**TASK ITEM:**
Within the data below, count the lines that include the word "landings". Provide the number and nothing further.

**THE RECORDS:**
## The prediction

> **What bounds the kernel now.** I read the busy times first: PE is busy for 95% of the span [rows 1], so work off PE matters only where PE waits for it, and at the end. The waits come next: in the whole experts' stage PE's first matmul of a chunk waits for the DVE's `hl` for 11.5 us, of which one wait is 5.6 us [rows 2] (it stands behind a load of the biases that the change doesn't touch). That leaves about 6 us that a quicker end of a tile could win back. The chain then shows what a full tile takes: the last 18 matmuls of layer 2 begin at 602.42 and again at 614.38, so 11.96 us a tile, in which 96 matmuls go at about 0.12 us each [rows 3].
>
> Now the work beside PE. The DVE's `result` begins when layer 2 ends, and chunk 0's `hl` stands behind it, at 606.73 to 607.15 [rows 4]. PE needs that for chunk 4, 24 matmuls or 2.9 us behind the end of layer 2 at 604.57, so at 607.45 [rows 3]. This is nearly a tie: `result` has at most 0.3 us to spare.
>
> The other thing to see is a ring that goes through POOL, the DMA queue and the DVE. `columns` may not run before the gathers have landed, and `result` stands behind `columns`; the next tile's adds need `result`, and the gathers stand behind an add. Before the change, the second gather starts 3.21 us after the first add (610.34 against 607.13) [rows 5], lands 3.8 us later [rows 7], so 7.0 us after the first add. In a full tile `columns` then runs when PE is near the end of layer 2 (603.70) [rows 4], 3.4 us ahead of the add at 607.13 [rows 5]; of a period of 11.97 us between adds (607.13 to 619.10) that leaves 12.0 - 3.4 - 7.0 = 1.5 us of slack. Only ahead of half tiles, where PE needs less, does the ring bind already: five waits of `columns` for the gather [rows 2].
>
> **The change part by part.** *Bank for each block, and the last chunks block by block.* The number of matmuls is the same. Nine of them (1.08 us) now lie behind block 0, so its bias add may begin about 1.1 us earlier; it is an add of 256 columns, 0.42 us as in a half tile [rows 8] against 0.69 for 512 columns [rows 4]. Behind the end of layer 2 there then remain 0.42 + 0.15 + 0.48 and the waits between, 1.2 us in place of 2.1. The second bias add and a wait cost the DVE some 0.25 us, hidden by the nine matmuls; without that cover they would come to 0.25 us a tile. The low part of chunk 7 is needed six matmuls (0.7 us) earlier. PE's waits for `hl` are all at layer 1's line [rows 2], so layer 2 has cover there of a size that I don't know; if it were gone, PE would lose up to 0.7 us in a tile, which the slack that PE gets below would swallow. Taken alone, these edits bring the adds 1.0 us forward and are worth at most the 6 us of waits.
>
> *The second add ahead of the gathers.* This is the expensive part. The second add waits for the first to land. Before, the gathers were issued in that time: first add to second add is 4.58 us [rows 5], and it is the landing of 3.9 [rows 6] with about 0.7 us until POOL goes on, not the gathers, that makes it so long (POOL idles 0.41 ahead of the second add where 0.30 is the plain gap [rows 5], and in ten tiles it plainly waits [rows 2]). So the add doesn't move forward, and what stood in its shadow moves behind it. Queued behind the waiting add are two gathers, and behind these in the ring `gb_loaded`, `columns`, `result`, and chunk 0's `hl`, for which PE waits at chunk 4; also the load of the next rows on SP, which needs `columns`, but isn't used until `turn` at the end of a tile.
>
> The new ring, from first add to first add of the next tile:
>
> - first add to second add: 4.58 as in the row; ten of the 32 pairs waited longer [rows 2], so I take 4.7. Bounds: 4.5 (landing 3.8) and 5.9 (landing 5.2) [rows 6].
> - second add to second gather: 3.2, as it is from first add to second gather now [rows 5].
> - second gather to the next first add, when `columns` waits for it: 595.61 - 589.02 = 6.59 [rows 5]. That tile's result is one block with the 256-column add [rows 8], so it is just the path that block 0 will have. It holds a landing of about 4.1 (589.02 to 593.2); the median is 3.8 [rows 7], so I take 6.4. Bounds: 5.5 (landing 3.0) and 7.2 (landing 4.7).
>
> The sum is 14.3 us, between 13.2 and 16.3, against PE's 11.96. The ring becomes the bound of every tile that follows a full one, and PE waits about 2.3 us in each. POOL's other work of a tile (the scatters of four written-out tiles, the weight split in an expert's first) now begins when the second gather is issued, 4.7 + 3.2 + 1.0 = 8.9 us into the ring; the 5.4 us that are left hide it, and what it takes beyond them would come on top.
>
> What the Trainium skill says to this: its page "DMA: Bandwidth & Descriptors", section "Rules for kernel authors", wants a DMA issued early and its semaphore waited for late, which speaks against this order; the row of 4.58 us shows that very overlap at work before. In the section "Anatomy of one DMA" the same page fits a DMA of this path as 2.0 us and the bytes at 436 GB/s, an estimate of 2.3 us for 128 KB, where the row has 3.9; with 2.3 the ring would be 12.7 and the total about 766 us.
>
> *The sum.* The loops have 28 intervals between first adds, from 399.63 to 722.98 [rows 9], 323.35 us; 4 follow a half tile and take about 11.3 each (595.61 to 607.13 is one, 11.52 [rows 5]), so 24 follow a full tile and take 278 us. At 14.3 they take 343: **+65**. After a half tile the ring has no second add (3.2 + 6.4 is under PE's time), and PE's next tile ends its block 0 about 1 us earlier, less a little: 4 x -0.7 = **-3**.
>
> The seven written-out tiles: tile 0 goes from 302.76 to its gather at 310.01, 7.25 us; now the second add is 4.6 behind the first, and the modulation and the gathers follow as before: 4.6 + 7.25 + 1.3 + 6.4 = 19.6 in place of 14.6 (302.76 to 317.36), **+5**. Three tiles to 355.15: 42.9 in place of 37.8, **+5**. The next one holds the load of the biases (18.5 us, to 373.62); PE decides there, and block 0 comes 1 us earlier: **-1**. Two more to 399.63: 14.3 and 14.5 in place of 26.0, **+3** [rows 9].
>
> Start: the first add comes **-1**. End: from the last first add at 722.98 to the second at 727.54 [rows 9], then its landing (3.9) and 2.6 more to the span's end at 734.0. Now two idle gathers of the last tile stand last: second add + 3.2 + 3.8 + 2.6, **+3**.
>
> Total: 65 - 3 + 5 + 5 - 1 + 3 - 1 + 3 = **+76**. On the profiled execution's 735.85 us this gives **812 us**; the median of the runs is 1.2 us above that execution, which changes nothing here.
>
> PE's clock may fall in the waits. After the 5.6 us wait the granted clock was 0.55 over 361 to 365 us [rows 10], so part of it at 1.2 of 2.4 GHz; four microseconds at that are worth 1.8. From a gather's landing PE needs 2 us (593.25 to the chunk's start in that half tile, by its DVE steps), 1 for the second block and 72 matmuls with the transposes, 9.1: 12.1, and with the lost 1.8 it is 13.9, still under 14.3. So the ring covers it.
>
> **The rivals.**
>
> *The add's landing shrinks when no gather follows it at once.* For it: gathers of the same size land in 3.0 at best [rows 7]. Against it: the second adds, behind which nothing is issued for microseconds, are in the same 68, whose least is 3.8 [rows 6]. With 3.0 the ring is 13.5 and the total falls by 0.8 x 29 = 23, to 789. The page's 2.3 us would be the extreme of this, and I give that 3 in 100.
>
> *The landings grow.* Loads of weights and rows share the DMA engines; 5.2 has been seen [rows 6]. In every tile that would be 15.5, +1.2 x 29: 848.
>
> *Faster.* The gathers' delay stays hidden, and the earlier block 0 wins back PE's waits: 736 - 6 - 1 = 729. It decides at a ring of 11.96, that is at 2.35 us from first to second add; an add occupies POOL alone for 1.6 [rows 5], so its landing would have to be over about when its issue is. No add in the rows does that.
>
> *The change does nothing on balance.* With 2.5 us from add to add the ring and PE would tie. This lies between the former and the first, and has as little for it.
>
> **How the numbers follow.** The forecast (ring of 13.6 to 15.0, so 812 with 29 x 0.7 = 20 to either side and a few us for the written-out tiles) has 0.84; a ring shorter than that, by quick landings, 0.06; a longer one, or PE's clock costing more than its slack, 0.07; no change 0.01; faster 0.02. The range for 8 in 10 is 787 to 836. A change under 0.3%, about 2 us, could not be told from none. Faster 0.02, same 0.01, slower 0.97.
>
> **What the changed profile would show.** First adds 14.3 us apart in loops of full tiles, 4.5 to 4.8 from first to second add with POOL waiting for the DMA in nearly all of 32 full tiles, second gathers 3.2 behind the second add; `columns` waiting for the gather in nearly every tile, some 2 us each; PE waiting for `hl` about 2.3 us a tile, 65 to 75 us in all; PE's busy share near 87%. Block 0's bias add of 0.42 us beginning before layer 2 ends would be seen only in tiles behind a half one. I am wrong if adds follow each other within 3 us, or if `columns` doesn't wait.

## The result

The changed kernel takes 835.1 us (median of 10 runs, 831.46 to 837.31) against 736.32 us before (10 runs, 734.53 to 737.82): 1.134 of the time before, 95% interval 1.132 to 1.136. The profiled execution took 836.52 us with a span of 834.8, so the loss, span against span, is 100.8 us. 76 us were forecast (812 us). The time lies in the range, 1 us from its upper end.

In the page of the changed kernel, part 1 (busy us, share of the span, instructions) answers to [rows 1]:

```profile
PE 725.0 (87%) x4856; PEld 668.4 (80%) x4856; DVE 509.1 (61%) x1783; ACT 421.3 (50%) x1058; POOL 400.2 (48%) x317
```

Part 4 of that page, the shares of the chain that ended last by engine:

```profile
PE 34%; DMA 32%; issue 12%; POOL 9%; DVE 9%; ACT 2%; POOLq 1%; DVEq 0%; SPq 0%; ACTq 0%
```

**YOUR RESPONSE:**
2